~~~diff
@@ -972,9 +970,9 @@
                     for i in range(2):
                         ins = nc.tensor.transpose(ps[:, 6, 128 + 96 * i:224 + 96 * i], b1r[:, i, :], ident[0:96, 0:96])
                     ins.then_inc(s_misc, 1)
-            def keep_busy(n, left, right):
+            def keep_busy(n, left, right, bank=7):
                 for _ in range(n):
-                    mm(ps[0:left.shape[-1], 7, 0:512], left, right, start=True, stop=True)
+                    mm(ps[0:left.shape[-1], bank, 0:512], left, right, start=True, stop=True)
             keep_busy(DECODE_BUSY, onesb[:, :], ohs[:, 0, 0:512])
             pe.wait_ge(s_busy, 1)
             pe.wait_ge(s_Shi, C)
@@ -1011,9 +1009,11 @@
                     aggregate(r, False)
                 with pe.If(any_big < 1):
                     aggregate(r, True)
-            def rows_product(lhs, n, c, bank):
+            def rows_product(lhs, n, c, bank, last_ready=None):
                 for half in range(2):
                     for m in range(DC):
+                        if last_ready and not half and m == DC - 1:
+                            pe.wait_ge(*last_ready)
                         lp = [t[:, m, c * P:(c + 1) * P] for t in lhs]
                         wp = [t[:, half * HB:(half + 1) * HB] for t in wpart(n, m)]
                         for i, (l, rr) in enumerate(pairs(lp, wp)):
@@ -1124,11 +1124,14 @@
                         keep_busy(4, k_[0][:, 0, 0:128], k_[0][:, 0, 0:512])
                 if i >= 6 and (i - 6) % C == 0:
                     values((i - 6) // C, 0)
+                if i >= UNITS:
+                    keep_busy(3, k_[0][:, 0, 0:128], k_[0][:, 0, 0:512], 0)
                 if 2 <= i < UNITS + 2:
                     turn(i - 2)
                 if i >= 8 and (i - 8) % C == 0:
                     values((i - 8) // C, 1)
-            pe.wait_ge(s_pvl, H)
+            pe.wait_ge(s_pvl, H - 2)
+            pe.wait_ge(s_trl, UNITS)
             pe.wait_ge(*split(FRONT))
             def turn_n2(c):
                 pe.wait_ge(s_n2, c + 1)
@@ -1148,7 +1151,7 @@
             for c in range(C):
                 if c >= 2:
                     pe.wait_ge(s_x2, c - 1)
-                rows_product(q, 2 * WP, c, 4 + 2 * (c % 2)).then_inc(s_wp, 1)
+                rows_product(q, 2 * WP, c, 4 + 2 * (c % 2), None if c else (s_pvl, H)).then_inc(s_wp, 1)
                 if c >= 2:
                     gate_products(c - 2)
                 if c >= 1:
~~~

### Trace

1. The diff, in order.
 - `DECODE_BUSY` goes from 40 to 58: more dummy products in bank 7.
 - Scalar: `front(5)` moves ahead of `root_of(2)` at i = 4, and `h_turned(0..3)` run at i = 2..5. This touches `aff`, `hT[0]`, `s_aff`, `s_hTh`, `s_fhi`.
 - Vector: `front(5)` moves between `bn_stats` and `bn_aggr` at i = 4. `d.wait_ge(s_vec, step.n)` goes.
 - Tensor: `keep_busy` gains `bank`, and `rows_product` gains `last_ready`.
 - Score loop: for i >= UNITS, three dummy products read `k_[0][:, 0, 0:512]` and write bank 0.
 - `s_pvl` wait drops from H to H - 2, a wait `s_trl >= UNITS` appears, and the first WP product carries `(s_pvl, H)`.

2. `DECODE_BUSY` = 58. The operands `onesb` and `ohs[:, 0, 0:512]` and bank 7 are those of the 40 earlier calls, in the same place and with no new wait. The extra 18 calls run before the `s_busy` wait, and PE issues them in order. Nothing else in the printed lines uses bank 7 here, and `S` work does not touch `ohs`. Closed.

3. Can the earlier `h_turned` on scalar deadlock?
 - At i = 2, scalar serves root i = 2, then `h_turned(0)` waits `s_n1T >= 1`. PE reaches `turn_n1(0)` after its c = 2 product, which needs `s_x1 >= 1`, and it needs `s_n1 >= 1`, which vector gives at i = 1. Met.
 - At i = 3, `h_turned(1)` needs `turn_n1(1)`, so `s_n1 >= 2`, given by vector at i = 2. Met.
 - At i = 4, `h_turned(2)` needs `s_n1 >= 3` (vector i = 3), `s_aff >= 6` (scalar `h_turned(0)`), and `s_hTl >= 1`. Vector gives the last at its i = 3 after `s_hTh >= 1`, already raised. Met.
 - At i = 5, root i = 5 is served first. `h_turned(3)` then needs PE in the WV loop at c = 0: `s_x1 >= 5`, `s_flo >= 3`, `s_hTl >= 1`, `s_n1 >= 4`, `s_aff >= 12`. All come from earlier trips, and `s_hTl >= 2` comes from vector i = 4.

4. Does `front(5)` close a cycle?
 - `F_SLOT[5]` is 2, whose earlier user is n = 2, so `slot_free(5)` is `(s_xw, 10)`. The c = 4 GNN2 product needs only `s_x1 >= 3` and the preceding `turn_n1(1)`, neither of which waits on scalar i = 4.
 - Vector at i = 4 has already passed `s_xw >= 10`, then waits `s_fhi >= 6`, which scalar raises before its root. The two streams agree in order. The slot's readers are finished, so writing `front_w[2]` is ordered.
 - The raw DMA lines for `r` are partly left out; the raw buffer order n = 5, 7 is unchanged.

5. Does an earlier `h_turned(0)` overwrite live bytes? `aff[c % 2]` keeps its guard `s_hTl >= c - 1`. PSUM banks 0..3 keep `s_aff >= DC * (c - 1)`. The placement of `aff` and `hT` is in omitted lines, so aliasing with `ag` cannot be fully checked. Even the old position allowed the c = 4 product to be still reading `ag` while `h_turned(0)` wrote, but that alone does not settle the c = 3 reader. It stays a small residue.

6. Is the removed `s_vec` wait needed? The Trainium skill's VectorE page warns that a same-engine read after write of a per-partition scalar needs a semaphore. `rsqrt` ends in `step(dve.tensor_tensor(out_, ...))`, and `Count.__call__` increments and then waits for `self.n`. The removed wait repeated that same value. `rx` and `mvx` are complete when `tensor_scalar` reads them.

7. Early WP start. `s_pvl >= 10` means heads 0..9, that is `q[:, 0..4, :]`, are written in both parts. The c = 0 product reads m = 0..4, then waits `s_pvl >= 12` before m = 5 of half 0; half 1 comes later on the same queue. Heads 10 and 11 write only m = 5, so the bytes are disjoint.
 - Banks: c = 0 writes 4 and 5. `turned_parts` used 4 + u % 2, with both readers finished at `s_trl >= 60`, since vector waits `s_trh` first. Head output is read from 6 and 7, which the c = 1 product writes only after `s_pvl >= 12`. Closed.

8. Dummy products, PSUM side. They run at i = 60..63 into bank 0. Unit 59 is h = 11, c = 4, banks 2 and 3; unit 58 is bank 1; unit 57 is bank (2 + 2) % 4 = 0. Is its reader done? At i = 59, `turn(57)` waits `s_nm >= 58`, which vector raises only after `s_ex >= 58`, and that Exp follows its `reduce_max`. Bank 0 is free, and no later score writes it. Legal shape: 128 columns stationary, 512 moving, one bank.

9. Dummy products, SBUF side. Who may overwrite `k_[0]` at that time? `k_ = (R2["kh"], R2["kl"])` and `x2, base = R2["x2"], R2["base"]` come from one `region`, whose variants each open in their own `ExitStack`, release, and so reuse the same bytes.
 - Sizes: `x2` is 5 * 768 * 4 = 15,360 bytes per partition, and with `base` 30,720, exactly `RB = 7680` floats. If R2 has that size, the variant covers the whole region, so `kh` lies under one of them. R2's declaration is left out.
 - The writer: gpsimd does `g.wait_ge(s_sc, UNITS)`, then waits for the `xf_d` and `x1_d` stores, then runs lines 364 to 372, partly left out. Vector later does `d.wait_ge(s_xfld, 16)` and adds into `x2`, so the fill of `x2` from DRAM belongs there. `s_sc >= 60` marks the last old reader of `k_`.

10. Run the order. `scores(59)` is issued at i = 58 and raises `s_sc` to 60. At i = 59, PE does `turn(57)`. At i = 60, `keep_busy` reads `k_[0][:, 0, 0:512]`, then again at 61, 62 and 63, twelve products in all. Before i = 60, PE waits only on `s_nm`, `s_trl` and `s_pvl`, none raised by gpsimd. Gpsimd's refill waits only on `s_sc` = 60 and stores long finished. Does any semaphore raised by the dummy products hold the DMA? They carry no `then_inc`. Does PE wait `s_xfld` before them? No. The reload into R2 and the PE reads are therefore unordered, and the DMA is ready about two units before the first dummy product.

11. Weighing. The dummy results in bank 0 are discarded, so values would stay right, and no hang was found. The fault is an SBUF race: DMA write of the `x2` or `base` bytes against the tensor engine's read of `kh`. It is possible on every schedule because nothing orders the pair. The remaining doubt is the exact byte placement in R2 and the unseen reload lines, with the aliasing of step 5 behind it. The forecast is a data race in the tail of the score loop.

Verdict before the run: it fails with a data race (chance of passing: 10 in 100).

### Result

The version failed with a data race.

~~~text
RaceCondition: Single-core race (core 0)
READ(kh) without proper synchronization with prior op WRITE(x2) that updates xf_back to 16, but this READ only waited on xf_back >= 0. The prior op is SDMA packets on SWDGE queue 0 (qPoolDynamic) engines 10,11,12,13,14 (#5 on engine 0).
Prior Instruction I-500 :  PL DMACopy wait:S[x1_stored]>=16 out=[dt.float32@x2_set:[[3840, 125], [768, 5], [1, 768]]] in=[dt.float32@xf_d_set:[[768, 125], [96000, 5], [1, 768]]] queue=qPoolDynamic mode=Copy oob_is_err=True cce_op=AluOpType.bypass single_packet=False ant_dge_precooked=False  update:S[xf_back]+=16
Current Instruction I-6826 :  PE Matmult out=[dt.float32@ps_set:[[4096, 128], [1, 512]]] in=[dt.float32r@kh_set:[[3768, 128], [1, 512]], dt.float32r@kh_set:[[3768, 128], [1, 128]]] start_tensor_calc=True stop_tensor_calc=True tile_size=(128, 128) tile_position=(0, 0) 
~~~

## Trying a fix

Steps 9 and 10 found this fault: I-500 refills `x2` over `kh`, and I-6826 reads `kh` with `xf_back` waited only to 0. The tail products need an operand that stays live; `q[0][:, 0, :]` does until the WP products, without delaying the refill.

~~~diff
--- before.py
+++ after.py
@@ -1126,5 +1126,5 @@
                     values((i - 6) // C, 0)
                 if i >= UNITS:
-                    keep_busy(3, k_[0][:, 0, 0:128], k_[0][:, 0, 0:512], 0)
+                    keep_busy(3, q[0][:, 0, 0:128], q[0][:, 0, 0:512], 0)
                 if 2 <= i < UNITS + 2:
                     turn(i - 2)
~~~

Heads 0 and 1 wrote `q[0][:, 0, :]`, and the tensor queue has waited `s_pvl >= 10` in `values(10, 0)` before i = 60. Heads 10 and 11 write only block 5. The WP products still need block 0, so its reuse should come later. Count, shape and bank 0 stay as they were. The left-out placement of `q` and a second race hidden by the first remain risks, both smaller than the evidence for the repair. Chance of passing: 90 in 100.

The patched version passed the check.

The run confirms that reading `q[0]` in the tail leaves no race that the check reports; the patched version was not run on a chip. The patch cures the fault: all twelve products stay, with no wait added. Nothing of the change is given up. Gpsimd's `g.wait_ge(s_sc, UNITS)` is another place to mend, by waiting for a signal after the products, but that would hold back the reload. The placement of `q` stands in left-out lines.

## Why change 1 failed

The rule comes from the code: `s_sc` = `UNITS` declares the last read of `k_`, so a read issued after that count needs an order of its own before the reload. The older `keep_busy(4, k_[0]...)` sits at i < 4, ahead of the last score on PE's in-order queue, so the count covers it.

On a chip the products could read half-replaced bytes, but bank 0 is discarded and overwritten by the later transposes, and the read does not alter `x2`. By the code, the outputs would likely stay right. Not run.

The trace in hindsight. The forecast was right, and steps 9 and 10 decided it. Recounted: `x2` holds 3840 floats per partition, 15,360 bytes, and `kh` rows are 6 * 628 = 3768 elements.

___

> _Problem description_: Copy out each line of the data where the string "aliasing" appears.

> _Result below_:
5. Does an earlier `h_turned(0)` overwrite live bytes? `aff[c % 2]` keeps its guard `s_hTl >= c - 1`. PSUM banks 0..3 keep `s_aff >= DC * (c - 1)`. The placement of `aff` and `hT` is in omitted lines, so aliasing with `ag` cannot be fully checked. Even the old position allowed the c = 4 product to be still reading `ag` while `h_turned(0)` wrote, but that alone does not settle the c = 3 reader. It stays a small residue.
11. Weighing. The dummy results in bank 0 are discarded, so values would stay right, and no hang was found. The fault is an SBUF race: DMA write of the `x2` or `base` bytes against the tensor engine's read of `kh`. It is possible on every schedule because nothing orders the pair. The remaining doubt is the exact byte placement in R2 and the unseen reload lines, with the aliasing of step 5 behind it. The forecast is a data race in the tail of the score loop.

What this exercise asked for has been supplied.